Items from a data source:
= = = =
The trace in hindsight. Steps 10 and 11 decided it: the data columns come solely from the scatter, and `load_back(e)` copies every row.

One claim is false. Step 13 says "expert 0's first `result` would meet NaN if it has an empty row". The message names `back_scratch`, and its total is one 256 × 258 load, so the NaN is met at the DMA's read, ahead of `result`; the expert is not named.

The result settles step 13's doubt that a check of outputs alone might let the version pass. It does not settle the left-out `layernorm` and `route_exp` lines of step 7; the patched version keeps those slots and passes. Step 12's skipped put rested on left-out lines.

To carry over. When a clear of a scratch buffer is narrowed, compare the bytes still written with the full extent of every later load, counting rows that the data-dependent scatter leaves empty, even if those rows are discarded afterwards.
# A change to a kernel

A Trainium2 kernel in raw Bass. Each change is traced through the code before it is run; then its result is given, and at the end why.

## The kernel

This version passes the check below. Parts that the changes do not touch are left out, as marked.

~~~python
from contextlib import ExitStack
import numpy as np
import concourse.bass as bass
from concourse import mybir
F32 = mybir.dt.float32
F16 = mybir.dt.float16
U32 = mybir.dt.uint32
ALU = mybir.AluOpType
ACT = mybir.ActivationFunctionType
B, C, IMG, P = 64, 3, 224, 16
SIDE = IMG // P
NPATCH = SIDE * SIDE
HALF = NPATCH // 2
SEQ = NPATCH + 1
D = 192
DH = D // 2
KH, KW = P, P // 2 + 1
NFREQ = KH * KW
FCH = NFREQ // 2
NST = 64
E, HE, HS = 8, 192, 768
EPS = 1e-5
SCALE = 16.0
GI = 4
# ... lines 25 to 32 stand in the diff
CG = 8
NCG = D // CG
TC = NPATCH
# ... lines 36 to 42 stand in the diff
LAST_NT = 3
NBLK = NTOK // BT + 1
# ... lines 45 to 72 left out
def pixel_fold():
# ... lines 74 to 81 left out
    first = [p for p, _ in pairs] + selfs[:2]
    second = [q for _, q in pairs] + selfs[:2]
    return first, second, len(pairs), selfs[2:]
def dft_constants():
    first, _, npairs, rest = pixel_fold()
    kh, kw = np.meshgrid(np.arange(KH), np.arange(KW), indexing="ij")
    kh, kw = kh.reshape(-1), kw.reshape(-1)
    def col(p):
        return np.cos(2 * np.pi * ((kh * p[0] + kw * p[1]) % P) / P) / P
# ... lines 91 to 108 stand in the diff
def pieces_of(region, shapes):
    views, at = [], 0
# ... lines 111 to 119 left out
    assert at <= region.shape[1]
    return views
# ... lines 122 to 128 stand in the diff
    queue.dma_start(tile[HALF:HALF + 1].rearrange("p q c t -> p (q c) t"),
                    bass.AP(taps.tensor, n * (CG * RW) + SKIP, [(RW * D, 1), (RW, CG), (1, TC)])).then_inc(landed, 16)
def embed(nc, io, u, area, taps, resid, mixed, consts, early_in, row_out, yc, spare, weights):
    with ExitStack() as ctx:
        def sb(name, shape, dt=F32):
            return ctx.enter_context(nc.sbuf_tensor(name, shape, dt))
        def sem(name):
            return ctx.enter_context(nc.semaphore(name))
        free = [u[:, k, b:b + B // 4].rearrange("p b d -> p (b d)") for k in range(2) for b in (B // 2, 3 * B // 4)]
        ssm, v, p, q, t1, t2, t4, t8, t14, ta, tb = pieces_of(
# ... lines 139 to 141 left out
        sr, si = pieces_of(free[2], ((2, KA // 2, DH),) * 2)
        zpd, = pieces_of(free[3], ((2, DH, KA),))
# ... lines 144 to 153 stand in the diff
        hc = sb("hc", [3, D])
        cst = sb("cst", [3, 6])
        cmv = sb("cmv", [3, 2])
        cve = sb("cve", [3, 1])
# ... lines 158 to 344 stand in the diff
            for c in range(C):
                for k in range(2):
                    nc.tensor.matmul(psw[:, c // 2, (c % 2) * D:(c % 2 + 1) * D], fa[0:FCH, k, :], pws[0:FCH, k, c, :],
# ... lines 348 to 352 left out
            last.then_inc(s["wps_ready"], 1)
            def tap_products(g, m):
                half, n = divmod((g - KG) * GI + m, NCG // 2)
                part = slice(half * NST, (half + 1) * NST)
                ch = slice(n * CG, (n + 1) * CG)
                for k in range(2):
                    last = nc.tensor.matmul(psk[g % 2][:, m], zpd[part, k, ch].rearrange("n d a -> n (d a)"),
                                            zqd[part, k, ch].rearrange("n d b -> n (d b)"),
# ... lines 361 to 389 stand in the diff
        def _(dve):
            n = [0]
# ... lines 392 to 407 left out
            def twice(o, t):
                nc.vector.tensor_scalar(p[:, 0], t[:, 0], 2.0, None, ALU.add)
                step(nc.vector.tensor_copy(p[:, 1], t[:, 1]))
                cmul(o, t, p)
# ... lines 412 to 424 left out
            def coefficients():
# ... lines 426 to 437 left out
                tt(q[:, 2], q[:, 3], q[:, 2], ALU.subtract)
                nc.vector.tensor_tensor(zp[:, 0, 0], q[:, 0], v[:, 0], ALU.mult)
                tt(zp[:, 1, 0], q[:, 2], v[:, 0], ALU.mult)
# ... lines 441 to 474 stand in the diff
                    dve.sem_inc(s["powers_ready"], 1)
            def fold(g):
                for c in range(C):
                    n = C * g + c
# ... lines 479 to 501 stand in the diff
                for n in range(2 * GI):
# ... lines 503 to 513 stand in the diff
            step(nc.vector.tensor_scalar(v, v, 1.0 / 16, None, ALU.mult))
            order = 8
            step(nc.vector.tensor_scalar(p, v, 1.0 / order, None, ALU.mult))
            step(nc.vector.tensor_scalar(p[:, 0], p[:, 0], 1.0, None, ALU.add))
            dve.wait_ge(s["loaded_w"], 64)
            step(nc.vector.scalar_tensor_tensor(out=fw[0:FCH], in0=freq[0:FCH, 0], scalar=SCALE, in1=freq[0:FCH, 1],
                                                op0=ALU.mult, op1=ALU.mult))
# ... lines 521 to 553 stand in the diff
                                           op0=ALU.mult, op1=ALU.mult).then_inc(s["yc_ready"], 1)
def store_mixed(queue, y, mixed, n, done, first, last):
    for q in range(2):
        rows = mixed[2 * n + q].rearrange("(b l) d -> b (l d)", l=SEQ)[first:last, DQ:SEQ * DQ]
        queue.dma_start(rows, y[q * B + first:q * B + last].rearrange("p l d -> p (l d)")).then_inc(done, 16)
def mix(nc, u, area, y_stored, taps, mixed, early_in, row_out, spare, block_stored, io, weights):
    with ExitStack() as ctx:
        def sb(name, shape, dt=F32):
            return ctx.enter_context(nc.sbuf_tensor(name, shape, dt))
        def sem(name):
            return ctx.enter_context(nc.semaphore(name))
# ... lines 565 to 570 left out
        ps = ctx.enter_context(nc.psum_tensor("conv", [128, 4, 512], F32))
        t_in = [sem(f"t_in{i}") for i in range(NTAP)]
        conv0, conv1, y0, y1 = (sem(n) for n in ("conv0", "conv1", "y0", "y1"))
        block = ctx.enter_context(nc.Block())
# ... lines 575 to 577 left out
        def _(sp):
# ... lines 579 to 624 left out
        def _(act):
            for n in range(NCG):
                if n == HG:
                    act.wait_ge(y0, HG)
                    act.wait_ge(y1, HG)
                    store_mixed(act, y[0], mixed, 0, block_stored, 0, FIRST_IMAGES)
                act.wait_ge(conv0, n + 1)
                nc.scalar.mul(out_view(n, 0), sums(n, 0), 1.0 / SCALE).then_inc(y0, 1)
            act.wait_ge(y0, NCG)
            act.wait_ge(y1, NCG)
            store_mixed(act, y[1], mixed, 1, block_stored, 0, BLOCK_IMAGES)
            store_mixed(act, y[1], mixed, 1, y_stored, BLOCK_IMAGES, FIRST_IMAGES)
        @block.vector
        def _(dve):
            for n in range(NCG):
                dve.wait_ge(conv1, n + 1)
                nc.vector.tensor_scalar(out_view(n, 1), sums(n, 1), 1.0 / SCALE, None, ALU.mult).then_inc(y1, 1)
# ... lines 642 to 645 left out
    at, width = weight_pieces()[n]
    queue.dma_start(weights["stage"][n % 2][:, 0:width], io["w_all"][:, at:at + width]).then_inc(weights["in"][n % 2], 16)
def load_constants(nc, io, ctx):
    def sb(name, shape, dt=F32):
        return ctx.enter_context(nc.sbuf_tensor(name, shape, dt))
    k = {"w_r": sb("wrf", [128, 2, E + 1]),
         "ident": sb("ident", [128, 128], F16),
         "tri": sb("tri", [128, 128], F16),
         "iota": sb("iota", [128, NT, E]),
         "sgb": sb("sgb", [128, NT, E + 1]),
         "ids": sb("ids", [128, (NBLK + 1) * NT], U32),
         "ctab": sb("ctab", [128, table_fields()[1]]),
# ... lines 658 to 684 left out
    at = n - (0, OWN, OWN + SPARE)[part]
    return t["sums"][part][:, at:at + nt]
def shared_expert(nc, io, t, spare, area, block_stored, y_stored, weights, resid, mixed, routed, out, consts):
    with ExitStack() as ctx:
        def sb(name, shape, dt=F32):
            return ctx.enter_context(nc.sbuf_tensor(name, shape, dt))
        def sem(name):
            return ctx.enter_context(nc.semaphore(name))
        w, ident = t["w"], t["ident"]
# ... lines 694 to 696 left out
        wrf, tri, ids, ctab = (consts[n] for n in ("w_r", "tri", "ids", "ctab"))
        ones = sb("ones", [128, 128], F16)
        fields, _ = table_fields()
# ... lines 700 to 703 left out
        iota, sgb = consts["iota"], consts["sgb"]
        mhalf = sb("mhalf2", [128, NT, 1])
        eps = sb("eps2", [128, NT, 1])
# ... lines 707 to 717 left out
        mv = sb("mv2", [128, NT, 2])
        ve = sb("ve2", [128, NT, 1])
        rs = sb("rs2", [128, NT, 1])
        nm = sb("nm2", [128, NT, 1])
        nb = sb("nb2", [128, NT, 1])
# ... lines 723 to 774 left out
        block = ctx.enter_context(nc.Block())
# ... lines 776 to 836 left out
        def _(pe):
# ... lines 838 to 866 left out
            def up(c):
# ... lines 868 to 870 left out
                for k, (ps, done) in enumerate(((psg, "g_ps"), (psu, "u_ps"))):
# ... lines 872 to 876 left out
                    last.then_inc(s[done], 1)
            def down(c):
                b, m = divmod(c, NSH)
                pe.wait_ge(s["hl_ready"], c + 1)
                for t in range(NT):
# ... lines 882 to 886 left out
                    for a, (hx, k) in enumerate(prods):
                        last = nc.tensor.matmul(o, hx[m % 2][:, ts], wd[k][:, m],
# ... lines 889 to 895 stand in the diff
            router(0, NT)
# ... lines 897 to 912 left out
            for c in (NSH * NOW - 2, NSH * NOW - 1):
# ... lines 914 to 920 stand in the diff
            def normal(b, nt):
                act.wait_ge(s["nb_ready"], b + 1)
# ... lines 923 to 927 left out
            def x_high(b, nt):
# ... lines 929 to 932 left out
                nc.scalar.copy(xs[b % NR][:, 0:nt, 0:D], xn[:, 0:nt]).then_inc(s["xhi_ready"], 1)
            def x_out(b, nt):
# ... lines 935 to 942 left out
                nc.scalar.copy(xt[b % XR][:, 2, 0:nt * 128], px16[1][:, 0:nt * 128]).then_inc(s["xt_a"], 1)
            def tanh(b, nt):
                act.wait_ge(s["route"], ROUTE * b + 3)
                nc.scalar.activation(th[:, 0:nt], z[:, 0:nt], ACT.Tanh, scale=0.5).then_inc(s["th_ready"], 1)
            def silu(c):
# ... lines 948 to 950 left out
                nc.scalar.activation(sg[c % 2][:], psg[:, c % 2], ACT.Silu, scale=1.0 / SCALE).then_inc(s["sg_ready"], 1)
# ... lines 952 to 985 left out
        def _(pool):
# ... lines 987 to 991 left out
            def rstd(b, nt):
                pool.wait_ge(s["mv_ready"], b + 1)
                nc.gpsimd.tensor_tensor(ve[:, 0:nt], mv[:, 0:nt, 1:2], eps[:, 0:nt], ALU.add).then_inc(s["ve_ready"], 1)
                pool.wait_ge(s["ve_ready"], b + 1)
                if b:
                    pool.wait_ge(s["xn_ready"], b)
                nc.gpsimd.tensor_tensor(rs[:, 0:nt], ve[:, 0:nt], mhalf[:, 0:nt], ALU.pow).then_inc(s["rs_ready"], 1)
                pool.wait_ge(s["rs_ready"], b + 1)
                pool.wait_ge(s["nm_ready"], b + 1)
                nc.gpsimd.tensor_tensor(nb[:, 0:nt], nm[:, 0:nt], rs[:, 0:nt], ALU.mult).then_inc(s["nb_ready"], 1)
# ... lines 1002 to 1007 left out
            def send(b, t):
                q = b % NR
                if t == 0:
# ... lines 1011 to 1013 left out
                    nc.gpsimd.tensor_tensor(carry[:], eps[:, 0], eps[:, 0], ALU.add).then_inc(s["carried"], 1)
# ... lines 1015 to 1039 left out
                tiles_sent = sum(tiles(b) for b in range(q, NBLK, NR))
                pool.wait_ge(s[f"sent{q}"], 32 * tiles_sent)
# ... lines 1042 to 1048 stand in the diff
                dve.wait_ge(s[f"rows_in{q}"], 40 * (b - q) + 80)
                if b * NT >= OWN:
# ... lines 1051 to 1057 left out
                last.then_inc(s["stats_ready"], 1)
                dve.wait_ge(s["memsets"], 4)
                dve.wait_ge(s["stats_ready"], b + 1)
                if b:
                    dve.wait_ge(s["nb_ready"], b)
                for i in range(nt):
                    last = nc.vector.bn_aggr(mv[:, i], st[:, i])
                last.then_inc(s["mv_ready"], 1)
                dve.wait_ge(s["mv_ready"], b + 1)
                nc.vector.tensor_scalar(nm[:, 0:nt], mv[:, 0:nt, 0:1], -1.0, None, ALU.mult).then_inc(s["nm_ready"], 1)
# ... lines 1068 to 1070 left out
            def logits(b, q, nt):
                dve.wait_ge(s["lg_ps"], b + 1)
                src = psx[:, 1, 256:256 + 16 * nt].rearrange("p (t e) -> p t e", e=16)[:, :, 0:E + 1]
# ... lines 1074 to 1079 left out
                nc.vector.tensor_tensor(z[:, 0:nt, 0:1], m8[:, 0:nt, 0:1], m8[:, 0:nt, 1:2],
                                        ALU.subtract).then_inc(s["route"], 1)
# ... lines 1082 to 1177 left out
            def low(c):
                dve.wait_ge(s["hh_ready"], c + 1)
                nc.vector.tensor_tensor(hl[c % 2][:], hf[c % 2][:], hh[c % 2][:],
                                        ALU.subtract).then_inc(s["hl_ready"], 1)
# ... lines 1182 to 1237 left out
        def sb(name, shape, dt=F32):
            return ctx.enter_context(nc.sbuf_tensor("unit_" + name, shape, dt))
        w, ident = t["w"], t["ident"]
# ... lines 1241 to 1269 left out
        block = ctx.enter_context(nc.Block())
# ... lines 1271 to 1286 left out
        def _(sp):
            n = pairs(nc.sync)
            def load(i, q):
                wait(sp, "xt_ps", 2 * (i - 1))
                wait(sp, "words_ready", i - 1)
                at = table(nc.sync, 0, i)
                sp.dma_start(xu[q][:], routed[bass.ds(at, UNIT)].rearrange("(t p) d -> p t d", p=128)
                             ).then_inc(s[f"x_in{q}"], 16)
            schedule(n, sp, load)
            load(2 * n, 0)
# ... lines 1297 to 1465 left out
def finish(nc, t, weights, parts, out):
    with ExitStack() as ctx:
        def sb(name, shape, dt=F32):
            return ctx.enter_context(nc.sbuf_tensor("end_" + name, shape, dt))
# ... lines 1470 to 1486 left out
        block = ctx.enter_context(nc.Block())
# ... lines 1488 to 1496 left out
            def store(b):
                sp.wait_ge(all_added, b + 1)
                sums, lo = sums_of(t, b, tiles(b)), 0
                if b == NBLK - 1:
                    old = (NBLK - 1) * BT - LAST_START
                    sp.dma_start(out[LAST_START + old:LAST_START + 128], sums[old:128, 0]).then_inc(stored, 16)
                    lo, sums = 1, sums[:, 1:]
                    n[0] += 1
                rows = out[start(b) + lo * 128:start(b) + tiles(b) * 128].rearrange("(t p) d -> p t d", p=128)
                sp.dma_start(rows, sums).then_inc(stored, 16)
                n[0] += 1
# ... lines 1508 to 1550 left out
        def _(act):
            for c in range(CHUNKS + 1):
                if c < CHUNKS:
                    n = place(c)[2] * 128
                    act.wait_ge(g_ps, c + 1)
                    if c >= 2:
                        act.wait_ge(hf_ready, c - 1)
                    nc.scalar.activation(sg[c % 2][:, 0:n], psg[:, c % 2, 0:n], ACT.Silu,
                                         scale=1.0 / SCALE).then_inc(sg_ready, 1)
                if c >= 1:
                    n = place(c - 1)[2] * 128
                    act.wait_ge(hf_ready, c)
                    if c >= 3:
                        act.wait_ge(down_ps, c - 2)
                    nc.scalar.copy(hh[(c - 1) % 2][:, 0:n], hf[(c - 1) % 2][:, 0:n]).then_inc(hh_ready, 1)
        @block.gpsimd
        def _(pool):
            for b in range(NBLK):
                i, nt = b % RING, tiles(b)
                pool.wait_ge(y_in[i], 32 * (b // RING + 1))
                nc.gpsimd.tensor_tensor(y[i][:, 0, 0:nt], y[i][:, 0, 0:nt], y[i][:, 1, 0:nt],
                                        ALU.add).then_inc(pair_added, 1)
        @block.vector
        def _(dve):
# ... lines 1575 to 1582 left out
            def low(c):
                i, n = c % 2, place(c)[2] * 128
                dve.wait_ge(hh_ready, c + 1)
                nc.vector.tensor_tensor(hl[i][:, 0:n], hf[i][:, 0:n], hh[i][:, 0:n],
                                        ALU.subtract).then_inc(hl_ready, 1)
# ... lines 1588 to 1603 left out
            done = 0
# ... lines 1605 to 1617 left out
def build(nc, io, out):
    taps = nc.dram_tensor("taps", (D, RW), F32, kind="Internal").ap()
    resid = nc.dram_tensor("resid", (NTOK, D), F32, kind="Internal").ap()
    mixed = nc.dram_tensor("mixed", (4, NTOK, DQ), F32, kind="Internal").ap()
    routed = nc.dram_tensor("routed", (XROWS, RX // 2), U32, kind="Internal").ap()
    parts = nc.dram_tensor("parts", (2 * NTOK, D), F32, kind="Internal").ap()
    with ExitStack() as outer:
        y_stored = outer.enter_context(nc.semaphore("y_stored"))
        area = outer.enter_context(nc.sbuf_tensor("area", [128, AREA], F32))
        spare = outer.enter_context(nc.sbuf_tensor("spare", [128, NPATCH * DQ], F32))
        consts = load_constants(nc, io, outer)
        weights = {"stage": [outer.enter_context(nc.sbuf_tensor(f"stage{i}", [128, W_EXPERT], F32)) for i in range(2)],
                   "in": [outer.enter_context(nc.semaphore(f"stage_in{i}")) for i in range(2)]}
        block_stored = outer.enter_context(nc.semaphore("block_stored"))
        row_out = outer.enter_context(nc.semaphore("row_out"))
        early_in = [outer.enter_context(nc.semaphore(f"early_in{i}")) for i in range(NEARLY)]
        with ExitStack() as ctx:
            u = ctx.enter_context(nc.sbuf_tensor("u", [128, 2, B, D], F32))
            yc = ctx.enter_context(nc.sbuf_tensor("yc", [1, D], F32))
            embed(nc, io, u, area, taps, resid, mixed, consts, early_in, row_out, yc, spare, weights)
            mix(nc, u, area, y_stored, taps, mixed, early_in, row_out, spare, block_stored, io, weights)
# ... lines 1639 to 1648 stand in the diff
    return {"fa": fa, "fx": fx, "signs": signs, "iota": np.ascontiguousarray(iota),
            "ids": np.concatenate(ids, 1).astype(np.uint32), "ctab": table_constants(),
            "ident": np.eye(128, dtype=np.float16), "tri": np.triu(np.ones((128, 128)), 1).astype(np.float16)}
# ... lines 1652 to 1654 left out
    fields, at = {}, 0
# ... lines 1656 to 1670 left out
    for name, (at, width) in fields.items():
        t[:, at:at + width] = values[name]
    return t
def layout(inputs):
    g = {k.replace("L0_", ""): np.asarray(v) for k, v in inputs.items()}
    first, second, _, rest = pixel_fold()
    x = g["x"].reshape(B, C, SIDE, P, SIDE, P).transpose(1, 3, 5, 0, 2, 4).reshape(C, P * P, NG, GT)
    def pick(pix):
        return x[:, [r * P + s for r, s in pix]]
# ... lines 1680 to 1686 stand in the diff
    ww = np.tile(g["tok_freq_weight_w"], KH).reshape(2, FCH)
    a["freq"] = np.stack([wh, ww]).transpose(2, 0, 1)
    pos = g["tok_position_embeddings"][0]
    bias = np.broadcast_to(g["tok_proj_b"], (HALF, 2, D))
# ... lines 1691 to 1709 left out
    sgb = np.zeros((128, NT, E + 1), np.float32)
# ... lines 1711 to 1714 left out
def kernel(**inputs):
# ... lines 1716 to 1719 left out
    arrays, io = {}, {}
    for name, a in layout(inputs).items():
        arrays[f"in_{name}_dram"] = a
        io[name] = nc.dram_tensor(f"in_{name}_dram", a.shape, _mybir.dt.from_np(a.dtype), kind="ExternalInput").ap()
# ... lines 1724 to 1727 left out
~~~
= = = =
PROMPT → What you return must be an exact retyping of the lines above starting at the line with "# ... lines 111 to 119 left out" and ending at the line with "nc.tensor.matmul(psw[:, c //", and nothing besides.

RESPONSE FOR THIS EXERCISE →
# ... lines 111 to 119 left out
    assert at <= region.shape[1]
    return views
# ... lines 122 to 128 stand in the diff
    queue.dma_start(tile[HALF:HALF + 1].rearrange("p q c t -> p (q c) t"),
                    bass.AP(taps.tensor, n * (CG * RW) + SKIP, [(RW * D, 1), (RW, CG), (1, TC)])).then_inc(landed, 16)
def embed(nc, io, u, area, taps, resid, mixed, consts, early_in, row_out, yc, spare, weights):
    with ExitStack() as ctx:
        def sb(name, shape, dt=F32):
            return ctx.enter_context(nc.sbuf_tensor(name, shape, dt))
        def sem(name):
            return ctx.enter_context(nc.semaphore(name))
        free = [u[:, k, b:b + B // 4].rearrange("p b d -> p (b d)") for k in range(2) for b in (B // 2, 3 * B // 4)]
        ssm, v, p, q, t1, t2, t4, t8, t14, ta, tb = pieces_of(
# ... lines 139 to 141 left out
        sr, si = pieces_of(free[2], ((2, KA // 2, DH),) * 2)
        zpd, = pieces_of(free[3], ((2, DH, KA),))
# ... lines 144 to 153 stand in the diff
        hc = sb("hc", [3, D])
        cst = sb("cst", [3, 6])
        cmv = sb("cmv", [3, 2])
        cve = sb("cve", [3, 1])
# ... lines 158 to 344 stand in the diff
            for c in range(C):
                for k in range(2):
                    nc.tensor.matmul(psw[:, c // 2, (c % 2) * D:(c % 2 + 1) * D], fa[0:FCH, k, :], pws[0:FCH, k, c, :],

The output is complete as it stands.